- Opening Delimiter -

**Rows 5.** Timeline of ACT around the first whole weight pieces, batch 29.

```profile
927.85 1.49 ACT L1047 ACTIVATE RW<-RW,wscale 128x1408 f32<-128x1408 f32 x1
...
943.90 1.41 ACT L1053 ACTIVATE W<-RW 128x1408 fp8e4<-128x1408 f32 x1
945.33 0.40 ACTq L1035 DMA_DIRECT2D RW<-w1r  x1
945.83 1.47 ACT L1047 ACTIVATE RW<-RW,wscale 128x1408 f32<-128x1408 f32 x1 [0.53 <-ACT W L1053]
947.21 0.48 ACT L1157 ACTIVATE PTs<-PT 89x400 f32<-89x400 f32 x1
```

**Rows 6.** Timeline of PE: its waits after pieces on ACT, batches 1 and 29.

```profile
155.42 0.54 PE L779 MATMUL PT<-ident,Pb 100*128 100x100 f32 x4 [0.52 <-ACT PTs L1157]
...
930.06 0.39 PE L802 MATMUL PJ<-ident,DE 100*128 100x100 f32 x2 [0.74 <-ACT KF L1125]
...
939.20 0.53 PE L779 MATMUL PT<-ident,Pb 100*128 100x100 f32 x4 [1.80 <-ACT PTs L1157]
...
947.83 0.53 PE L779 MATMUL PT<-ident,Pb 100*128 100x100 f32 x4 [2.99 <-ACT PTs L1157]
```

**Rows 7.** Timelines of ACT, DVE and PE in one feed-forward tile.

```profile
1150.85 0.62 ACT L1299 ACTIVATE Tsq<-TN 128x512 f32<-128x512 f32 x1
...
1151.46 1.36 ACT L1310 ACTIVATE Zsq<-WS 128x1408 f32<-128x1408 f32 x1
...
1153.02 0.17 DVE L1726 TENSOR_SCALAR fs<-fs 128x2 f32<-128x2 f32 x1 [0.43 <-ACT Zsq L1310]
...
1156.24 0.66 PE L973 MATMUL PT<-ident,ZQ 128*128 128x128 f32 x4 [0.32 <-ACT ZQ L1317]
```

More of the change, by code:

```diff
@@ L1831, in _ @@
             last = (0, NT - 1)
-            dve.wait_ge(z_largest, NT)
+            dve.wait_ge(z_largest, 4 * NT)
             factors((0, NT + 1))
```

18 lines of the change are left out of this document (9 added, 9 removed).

- Closing Delimiter -
- Opening Delimiter -

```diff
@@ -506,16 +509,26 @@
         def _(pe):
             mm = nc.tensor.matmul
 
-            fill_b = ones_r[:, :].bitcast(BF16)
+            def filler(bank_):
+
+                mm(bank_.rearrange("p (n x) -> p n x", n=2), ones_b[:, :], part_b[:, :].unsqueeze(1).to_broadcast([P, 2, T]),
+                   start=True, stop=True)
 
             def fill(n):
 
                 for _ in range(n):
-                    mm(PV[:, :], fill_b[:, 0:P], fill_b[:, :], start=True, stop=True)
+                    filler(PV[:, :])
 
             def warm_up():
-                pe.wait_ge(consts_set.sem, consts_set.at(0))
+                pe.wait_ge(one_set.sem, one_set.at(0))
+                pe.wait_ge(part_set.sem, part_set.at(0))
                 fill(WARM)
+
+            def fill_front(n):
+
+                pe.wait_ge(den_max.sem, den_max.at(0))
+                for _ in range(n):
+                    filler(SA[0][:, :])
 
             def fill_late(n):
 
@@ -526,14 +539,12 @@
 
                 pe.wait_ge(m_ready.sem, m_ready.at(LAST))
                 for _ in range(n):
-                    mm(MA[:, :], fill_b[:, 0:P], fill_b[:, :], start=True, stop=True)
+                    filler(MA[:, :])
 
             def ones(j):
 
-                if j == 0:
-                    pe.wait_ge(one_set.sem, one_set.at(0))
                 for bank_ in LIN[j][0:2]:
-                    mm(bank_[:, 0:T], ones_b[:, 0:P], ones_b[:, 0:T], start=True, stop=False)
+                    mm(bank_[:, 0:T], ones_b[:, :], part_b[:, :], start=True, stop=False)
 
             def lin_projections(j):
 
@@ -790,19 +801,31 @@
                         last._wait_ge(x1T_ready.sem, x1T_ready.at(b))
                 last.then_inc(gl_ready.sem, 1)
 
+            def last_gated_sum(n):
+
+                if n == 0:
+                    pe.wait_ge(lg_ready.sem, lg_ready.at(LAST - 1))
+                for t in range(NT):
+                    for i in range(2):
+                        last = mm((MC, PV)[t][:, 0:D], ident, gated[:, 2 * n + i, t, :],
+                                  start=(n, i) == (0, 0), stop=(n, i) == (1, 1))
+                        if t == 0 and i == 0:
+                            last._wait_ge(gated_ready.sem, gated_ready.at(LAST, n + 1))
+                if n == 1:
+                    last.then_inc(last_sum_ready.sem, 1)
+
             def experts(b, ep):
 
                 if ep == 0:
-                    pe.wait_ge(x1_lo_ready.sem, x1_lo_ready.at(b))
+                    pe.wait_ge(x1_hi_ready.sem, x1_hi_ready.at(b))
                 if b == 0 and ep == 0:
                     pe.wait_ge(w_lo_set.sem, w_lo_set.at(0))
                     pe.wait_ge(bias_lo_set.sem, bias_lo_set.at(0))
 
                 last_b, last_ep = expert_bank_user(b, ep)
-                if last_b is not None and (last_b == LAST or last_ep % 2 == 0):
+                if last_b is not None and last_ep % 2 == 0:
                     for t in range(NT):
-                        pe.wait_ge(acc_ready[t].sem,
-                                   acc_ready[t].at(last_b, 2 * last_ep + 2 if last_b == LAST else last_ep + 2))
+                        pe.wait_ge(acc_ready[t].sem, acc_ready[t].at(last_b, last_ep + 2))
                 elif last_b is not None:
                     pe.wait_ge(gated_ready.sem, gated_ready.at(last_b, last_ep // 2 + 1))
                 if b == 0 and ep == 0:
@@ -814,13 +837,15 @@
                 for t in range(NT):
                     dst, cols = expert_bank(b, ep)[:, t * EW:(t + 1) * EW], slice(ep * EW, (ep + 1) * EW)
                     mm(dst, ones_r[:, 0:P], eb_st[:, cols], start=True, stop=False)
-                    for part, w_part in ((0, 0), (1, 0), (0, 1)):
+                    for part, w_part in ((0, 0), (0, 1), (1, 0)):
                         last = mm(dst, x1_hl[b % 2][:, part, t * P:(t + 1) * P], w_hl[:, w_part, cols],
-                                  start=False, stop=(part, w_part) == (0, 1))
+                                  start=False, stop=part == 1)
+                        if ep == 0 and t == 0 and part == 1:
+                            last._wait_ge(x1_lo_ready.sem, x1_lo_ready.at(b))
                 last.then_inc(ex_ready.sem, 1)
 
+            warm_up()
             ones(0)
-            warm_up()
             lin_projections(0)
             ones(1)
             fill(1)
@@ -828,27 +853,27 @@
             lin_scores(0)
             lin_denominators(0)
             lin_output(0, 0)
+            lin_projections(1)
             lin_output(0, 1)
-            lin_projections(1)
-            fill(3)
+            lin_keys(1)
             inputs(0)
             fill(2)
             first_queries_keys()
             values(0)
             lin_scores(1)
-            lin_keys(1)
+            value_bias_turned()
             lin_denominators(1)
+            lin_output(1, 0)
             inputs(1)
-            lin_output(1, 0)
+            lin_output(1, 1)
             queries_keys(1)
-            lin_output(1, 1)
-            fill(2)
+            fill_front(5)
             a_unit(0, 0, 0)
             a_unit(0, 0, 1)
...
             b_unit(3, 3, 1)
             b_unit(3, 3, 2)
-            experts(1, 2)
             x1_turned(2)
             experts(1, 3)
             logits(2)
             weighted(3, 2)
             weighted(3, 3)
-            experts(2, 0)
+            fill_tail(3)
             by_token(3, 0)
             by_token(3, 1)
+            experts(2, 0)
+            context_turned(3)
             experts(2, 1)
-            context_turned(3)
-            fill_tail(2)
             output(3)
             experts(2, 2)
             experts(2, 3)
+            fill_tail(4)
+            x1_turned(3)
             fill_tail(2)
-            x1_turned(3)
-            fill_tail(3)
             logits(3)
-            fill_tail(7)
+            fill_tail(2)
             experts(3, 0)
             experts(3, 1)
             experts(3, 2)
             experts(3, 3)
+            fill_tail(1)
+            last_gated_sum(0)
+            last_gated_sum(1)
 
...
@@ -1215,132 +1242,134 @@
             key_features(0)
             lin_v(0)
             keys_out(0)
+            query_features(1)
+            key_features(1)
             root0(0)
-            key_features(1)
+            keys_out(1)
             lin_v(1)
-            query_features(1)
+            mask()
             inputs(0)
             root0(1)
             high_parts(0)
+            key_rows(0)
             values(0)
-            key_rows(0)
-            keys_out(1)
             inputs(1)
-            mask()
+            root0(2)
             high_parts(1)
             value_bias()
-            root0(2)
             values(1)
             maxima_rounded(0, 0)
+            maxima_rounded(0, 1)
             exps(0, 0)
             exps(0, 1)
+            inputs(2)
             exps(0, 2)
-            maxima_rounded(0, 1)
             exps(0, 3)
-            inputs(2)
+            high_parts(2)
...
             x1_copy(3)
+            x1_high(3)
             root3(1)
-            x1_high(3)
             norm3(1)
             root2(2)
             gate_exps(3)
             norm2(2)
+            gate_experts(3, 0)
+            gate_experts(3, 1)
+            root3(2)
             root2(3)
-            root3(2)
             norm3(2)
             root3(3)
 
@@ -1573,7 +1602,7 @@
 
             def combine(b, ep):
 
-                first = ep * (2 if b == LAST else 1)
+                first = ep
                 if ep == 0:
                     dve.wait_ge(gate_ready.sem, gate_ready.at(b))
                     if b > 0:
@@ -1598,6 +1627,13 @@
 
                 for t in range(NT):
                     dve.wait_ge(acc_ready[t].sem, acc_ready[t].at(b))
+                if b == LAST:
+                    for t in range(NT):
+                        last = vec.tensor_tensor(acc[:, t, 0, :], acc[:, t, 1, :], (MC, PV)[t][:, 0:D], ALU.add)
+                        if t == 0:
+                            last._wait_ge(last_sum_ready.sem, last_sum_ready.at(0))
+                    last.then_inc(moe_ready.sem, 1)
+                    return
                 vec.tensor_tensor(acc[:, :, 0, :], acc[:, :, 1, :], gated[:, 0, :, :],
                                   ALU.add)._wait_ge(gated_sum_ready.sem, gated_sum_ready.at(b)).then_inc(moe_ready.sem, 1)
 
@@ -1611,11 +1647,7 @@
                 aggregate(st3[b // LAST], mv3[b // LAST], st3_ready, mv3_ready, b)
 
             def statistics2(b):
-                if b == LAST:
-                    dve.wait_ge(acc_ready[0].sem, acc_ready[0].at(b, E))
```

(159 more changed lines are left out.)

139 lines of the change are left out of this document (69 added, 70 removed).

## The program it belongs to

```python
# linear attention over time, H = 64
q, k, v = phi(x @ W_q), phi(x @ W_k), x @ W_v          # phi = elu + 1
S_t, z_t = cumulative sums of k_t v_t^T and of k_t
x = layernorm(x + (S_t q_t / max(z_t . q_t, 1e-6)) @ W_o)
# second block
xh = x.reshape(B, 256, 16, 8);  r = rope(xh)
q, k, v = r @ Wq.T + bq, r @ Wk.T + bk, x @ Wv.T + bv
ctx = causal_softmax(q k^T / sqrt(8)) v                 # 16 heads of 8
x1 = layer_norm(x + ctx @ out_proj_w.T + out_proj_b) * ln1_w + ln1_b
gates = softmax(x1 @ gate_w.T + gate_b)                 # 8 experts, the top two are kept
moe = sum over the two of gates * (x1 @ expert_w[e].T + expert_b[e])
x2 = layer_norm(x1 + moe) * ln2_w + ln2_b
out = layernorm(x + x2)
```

- Closing Delimiter -

WORK TO COMPLETE
Copy only this part of the entries above: the line with "pieces, batch 29.", the line with "18 lines of", and the lines between, all exactly as written.

EXPECTED OUTPUT
**Rows 5.** Timeline of ACT around the first whole weight pieces, batch 29.

```profile
927.85 1.49 ACT L1047 ACTIVATE RW<-RW,wscale 128x1408 f32<-128x1408 f32 x1
...
943.90 1.41 ACT L1053 ACTIVATE W<-RW 128x1408 fp8e4<-128x1408 f32 x1
945.33 0.40 ACTq L1035 DMA_DIRECT2D RW<-w1r  x1
945.83 1.47 ACT L1047 ACTIVATE RW<-RW,wscale 128x1408 f32<-128x1408 f32 x1 [0.53 <-ACT W L1053]
947.21 0.48 ACT L1157 ACTIVATE PTs<-PT 89x400 f32<-89x400 f32 x1
```

**Rows 6.** Timeline of PE: its waits after pieces on ACT, batches 1 and 29.

```profile
155.42 0.54 PE L779 MATMUL PT<-ident,Pb 100*128 100x100 f32 x4 [0.52 <-ACT PTs L1157]
...
930.06 0.39 PE L802 MATMUL PJ<-ident,DE 100*128 100x100 f32 x2 [0.74 <-ACT KF L1125]
...
939.20 0.53 PE L779 MATMUL PT<-ident,Pb 100*128 100x100 f32 x4 [1.80 <-ACT PTs L1157]
...
947.83 0.53 PE L779 MATMUL PT<-ident,Pb 100*128 100x100 f32 x4 [2.99 <-ACT PTs L1157]
```

**Rows 7.** Timelines of ACT, DVE and PE in one feed-forward tile.

```profile
1150.85 0.62 ACT L1299 ACTIVATE Tsq<-TN 128x512 f32<-128x512 f32 x1
...
1151.46 1.36 ACT L1310 ACTIVATE Zsq<-WS 128x1408 f32<-128x1408 f32 x1
...
1153.02 0.17 DVE L1726 TENSOR_SCALAR fs<-fs 128x2 f32<-128x2 f32 x1 [0.43 <-ACT Zsq L1310]
...
1156.24 0.66 PE L973 MATMUL PT<-ident,ZQ 128*128 128x128 f32 x4 [0.32 <-ACT ZQ L1317]
```

More of the change, by code:

```diff
@@ L1831, in _ @@
             last = (0, NT - 1)
-            dve.wait_ge(z_largest, NT)
+            dve.wait_ge(z_largest, 4 * NT)
             factors((0, NT + 1))
```

18 lines of the change are left out of this document (9 added, 9 removed).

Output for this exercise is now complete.